Suppose I decide to raise arm. I do so and the arm is raised. But how is that even possible? How can the mental event of intending to move one's arm cause the physical event of the arm raising up? Are not all physical events only caused by preceding physical events? (causal closure). Whence this assumption that we can mentally cause physical events to happen? And can we live our lives without assuming they do?
Since a philosophical zombie sports a similar "will" or issues commands to its limbs (all mechanism and no inner appearances), one would have to resort to experiential content alone causing the body to do something, in order to potentially pose a problem.
Like a person speaking or writing about the green of spring leaves, the odor of blossoms, the taste of garlic, the sharp pain of a thorn pressing against the skin and so forth. Note that this would refer to the manifestations themselves or the "phenomenal meaning" of such terms -- and not scientific descriptions of color as EM frequencies, odor as chemical composition, etc.

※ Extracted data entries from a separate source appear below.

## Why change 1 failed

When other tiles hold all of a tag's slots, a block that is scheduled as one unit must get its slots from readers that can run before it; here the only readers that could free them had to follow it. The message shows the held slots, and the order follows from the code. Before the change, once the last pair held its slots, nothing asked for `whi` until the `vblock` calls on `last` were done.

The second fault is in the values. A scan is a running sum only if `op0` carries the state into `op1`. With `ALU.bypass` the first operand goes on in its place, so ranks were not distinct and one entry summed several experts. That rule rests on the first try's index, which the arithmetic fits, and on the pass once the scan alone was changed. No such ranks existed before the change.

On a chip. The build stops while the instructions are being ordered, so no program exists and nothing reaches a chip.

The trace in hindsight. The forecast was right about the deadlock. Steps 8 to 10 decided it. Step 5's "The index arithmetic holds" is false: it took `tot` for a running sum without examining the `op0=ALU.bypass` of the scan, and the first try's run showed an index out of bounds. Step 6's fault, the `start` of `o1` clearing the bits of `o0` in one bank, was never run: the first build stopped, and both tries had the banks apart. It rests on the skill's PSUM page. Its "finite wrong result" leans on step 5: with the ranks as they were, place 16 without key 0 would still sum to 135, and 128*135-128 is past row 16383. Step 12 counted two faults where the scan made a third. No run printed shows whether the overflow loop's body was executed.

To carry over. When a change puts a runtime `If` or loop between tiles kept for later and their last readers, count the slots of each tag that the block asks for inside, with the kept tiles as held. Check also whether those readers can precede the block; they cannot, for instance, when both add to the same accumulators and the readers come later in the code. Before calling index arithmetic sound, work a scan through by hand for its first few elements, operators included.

One could get around the causality of qualia -- of brain activity being affected by them so that it has knowledge of them -- by proclaiming that there are neural correlates in the brain devoted to maintaining the fiction or pretense that electrochemical processes possess such intrinsic states (that are publicly inaccessible). Evolution introduced these personal myths for some functional or beneficiary reason.
However, apart from the most extreme devotees of eliminativism or illusionism, it would seem a far-fetched conspiracy attributed to biological processes, that we would all be so well coordinated in our beliefs about non-existent, private phantasms.

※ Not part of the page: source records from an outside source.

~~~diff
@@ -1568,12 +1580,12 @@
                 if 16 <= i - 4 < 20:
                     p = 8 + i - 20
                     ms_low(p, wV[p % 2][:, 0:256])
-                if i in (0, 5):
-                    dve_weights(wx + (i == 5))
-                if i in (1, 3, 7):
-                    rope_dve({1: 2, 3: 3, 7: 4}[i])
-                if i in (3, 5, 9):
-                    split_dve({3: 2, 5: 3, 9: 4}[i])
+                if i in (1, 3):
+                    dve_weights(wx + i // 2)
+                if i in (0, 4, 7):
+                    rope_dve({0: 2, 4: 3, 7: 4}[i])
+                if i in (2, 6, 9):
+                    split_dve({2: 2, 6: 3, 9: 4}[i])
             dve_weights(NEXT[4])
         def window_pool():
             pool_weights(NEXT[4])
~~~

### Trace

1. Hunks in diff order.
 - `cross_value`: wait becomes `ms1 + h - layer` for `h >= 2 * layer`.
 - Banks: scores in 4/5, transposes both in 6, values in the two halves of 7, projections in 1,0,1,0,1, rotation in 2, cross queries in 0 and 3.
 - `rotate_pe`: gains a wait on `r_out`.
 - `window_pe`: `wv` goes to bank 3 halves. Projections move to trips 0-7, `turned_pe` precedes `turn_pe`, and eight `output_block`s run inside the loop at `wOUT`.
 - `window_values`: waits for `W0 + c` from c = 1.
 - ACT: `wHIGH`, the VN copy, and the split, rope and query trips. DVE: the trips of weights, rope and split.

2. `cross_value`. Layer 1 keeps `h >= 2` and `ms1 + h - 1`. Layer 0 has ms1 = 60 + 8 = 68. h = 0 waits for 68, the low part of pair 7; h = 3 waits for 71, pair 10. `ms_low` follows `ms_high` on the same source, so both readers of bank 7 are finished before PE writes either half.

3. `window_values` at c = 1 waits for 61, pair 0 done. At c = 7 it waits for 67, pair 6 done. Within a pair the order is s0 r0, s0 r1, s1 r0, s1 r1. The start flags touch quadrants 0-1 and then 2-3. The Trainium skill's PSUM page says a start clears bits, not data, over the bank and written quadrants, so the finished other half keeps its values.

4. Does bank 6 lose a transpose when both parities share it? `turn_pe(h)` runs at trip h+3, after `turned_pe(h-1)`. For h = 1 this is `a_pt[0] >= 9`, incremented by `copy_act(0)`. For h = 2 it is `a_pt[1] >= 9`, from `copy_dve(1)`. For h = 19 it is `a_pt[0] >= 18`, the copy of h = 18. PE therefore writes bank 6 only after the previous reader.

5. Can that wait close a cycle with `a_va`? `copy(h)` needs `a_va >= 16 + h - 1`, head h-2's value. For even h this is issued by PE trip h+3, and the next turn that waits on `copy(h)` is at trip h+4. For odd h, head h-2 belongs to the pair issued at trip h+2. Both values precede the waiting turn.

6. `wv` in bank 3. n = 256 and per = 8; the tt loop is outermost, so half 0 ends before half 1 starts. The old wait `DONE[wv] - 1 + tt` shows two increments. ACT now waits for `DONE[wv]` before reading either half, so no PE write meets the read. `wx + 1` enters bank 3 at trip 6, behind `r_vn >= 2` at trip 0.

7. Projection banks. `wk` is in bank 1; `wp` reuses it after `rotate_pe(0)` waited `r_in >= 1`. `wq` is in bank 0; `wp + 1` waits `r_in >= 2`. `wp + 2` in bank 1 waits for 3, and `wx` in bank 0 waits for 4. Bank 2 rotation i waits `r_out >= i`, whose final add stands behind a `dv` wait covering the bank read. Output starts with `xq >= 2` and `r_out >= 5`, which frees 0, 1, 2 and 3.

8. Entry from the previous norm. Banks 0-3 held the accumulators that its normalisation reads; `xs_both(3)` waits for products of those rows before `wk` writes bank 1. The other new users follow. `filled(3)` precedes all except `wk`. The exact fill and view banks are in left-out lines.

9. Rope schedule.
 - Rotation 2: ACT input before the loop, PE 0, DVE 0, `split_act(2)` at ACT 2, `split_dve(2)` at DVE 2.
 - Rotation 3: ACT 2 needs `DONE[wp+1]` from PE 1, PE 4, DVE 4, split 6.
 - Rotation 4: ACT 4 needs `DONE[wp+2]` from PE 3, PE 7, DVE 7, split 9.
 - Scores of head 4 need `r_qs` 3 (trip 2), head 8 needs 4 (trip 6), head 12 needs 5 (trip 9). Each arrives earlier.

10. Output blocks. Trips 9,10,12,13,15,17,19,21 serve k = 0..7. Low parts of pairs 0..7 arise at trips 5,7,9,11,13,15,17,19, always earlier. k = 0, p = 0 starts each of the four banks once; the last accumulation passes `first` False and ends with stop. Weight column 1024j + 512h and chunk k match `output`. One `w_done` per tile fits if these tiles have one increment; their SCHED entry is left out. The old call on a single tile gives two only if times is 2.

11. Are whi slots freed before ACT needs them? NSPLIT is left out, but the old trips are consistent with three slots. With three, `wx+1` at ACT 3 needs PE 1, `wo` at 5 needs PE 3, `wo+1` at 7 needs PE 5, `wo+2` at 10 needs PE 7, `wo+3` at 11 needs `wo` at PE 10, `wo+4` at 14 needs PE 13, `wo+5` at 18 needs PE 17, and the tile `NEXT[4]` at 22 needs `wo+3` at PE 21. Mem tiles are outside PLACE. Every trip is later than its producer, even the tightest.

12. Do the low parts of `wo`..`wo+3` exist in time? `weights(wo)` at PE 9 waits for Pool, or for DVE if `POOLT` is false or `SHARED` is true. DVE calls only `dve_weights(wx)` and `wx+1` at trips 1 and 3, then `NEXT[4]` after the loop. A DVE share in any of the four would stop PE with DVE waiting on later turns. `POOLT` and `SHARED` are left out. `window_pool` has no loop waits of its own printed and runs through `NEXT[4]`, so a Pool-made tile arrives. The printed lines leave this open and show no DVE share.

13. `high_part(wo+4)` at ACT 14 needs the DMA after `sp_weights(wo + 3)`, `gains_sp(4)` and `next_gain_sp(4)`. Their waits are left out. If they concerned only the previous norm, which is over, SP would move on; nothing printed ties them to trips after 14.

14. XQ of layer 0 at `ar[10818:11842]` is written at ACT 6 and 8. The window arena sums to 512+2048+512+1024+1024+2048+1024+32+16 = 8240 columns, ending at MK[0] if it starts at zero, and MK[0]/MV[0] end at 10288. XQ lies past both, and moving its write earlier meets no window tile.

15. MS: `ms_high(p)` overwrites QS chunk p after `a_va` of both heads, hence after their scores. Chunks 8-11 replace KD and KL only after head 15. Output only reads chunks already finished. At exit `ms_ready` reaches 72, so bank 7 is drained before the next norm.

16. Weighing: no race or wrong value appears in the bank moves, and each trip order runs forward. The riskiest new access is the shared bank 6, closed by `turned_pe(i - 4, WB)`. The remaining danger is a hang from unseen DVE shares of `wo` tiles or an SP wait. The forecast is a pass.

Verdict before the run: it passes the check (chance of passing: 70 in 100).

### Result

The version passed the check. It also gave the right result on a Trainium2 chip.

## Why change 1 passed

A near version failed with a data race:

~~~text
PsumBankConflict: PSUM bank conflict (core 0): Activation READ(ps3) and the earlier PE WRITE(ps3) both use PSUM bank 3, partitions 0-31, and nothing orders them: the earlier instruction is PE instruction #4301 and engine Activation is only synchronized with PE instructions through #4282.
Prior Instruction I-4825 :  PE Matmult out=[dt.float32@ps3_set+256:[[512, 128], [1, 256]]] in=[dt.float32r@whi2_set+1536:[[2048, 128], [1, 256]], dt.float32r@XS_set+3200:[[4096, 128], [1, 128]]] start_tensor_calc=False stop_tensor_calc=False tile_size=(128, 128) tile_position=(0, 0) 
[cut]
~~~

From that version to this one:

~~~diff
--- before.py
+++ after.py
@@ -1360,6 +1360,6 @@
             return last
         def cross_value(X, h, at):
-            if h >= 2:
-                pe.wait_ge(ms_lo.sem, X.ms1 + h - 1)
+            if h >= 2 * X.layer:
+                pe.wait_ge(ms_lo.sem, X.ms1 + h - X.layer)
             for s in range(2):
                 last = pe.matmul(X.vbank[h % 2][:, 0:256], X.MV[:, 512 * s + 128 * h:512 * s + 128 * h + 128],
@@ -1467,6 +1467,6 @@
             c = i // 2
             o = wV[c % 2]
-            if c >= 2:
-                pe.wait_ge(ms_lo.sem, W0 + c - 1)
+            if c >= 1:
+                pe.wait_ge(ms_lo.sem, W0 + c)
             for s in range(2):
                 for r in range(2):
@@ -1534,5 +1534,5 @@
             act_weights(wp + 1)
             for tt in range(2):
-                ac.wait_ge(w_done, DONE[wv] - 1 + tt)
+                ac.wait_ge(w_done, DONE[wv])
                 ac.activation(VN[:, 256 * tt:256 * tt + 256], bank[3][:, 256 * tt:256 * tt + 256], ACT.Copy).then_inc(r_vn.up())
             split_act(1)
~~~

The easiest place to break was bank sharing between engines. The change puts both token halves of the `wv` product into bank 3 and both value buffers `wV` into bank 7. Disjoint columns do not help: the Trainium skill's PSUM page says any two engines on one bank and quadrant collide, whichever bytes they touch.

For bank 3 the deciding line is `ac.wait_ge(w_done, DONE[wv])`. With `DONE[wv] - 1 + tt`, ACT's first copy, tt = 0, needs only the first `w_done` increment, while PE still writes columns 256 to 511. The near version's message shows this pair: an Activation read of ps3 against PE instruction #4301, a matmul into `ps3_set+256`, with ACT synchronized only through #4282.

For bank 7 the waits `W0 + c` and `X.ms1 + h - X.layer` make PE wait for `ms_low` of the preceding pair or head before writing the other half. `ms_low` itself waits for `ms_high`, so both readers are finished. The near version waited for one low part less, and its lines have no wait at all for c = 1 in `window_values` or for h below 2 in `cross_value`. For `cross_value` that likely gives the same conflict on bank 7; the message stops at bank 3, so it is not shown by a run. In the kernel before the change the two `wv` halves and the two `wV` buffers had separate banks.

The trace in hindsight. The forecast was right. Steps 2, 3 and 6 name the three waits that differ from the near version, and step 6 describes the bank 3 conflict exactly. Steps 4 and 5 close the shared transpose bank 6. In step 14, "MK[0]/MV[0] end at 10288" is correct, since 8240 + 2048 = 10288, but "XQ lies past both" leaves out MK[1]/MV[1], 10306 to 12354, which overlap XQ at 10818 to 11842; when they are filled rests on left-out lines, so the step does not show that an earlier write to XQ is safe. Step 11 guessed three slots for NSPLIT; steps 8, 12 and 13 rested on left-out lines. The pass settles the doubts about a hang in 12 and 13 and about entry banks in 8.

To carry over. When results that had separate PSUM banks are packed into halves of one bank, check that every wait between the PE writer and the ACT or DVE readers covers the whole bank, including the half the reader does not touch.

And then there's the introspective fact that we can each verify those qualitative properties as presenting themselves. Again, only the most dogmatic or demented extreme phenomenal nihilists would be in denial of the manifestations of color, sound, etc blatantly showing themselves in their own consciousness.
Of course, in my view... Primitive, intrinsic states would exist prior to brain organization or the emergence of a psychological level (and be ontological rather than mental or psychological). But the regular crowd would construe them as mental events even at the most base stratum, and thereby why they entertain panpsychism.
Lee Smolin:
The problem of consciousness is an aspect of the question of what the world really is. We don't know what a rock really is, or an atom, or an electron. We can only observe how they interact with other things and thereby describe their relational properties. Perhaps everything has external and internal aspects. The external properties are those that science can capture and describe through interactions, in terms of relationships. The internal aspect is the intrinsic essence; it is the reality that is not expressible in the language of interactions and relations. Consciousness[1] whatever it is, is an aspect of the intrinsic essence of brains. --
Time Reborn
- - - footnote - - -
[1] The phenomenal manifestations alone, actually -- not cognitive abilities like identification, understanding, intelligence, memory recall. Consciousness is an umbrella term, and using its generality merely obfuscates the item or area of interest which one is narrowly addressing.